Intanto il dollaro sembra aver smesso di correre mentre l’euro ha rialzato la testa. Una contraddizione, visto che l’America va alla grande e l’Europa rallenta? Forse no, le mani forti che muovono il Forex appartengono a gente che ha la vista lunga. Abbiamo detto che i tassi dei Fed Fund potrebbero arrivare al target del 3% più o meno verso metà 2019. A quel punto, lo ‘zio Jay’ dovrebbe fermarsi perché ha messo in cascina un margine sufficiente per allentare in caso l’economia lo richieda. Quindi dal 2020 in poi la mossa successiva potrebbe anche essere un ribasso. Per la BCE è vero l’esatto contrario. A dicembre finisce il QE e le previsioni di mercato puntano a una prima mossa sui tassi proprio tra 12 mesi, o giù di lì. Questo può dare appeal all’euro e toglierlo al dollaro. Ovviamente chi muove i fantastiliardi che si scambiano sul Forex non sta ad aspettare che succeda, ma comincia a posizionarsi per tempo. Questo spiega non solo il recupero dell’euro ma anche la tenuta dell’oro. Dalla fine del gold standard nel 1971, il metallo giallo rappresenta un’alternativa al biglietto verde. Se si cerca un’alternativa un po’ d’oro vicino alla moneta europea ci può stare.
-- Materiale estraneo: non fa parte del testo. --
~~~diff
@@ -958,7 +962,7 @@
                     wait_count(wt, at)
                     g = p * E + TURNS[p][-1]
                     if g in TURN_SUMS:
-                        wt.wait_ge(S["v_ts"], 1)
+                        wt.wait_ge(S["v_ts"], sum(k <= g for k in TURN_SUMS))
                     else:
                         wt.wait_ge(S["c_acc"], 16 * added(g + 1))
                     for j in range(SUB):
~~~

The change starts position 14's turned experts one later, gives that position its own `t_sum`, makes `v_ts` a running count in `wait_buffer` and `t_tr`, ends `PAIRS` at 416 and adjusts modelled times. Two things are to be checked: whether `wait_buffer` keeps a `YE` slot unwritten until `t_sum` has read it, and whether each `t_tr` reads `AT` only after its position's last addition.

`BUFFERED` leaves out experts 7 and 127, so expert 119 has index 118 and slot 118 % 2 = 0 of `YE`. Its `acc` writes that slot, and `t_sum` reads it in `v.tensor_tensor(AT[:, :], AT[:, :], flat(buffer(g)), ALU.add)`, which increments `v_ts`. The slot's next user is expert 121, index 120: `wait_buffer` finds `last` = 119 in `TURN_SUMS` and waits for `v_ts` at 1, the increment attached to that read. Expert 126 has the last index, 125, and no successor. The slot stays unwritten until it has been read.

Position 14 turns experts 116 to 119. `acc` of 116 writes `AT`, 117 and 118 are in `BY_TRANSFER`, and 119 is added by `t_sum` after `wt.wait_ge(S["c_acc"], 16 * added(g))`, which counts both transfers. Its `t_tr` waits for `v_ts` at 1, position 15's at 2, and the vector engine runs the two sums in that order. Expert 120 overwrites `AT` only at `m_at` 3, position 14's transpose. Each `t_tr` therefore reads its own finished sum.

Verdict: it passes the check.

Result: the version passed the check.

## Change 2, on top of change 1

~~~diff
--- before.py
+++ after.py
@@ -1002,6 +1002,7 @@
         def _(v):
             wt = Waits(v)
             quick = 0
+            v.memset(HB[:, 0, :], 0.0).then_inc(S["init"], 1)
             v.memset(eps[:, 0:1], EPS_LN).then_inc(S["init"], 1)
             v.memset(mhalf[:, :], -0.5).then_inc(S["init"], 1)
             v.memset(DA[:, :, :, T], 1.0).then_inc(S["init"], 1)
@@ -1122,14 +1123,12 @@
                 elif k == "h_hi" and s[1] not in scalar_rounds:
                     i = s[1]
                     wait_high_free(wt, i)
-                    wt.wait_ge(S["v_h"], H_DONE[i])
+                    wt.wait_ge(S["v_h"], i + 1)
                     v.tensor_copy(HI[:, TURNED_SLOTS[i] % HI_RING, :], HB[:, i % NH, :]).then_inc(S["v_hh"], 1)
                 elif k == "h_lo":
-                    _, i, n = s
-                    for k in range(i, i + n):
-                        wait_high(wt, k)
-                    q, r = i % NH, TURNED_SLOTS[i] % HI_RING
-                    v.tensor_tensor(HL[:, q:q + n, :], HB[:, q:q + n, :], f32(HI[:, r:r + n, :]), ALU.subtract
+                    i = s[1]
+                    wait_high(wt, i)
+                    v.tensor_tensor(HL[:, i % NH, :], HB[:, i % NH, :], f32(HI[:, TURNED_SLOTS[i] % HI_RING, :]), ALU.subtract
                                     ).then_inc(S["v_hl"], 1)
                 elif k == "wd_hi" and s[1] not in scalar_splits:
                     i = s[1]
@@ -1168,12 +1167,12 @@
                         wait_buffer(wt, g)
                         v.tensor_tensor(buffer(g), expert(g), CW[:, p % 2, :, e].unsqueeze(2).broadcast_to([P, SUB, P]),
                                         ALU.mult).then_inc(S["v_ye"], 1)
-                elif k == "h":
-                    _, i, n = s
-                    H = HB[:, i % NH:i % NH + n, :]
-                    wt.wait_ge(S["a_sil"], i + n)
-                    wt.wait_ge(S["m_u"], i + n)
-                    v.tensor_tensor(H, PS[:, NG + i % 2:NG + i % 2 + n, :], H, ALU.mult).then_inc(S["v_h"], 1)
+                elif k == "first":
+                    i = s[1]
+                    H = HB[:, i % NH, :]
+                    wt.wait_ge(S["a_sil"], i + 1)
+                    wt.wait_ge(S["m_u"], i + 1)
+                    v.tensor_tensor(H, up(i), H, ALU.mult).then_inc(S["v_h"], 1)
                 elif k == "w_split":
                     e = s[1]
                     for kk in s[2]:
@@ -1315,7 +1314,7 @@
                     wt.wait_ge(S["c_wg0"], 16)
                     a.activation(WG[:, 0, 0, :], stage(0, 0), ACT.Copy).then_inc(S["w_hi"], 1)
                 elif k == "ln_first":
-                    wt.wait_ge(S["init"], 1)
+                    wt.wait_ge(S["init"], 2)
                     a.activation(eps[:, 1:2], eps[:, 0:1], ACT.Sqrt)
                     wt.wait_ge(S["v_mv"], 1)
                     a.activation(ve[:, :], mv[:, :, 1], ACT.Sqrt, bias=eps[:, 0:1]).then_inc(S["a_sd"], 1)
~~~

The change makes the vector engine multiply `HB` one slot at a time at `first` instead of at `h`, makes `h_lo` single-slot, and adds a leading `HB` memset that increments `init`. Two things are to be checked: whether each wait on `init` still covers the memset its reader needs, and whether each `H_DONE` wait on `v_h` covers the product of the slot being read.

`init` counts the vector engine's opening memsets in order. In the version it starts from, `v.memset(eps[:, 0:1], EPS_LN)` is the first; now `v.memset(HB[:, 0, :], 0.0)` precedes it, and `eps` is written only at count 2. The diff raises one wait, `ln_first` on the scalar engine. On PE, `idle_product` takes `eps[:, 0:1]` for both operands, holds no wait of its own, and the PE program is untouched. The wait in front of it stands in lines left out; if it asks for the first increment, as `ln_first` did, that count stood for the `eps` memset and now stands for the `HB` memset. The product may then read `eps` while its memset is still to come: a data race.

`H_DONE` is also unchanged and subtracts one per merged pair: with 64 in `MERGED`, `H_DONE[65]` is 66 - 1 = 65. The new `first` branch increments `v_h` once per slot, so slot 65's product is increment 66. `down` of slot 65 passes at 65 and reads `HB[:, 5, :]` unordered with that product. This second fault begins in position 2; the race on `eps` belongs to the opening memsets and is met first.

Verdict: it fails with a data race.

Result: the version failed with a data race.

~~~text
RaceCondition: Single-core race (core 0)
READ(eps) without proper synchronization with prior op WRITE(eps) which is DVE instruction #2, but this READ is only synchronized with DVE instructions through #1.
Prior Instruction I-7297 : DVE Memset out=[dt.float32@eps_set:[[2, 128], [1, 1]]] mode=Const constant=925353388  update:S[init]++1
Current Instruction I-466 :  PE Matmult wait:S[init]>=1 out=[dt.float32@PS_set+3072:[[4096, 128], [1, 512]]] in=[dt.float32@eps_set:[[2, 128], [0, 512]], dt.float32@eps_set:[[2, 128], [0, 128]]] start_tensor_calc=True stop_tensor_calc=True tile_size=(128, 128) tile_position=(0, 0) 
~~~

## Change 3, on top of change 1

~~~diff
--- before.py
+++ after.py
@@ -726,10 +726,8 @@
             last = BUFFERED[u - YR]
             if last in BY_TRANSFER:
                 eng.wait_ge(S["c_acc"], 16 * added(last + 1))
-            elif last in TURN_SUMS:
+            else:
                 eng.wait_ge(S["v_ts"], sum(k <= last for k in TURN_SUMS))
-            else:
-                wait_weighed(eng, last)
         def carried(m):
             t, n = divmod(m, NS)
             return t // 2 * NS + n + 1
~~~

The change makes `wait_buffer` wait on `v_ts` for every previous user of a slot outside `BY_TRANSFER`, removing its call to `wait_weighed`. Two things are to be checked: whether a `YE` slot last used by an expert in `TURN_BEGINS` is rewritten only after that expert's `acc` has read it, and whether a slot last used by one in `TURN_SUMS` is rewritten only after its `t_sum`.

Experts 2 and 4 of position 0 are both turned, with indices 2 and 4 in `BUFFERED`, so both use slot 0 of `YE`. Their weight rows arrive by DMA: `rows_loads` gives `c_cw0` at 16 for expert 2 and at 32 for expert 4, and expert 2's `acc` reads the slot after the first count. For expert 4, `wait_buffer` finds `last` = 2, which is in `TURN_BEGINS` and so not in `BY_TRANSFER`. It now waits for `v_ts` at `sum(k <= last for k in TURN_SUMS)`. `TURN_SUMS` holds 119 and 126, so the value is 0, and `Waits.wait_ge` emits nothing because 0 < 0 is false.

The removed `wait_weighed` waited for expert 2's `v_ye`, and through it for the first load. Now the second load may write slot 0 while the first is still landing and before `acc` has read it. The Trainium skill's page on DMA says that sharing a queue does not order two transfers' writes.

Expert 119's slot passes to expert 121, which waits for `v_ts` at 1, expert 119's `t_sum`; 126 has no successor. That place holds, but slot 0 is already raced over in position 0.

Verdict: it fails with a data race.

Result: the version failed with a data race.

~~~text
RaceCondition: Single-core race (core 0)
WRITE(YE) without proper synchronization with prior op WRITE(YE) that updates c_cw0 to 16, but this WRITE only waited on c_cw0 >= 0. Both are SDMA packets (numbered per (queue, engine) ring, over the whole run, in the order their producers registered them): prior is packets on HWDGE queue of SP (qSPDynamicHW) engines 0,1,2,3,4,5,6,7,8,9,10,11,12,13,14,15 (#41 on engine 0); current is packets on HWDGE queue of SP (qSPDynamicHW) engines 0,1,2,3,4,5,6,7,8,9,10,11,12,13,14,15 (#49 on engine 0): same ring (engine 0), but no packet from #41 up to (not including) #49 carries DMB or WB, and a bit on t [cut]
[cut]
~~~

L’andamento del cambio euro/dollaro USA da marzo (Fonte: investing.com)

L’INFLAZIONE NON FA PAURA

E la curva dei tassi americani? Ce ne siamo occupati una settimana fa per osservare che la congiuntura astrale che la mantiene piatta è benigna. Ma se i Fed Funds arrivano al 3% tra un anno e i rendimenti dei T-bond a 10 anni restano dove sono, vale a dire sotto quel livello, allora è un’inversione bella e buona della curva, che dagli anni ’70 in poi ha sempre segnalato recessione in arrivo. Forse è anche questa una teoria da rivedere. Economia che corre e assenza di inflazione sono due cose che possono anche stare insieme, come è successo nella prima metà degli anni ’60 del secolo scorso. E in questo caso curva invertita, vale a dire tassi a breve più alti di quelli a lunga, non preannuncia per forza recessione. Stiamo navigando in acque abbastanza inesplorate, e quelli che in passato sono stati campanelli d’allarme magari oggi non segnalano pericoli. Aspettative di inflazione molto bassa nel medio lungo termine possono giustificare tassi a 10 e a 30 anni poco sotto e poco sopra il 3%, anche se la Fed continua a alzare. Il mercato sa che lo fa più per ricostruire margini di intervento che perché vede all’orizzonte il rischio inflazione.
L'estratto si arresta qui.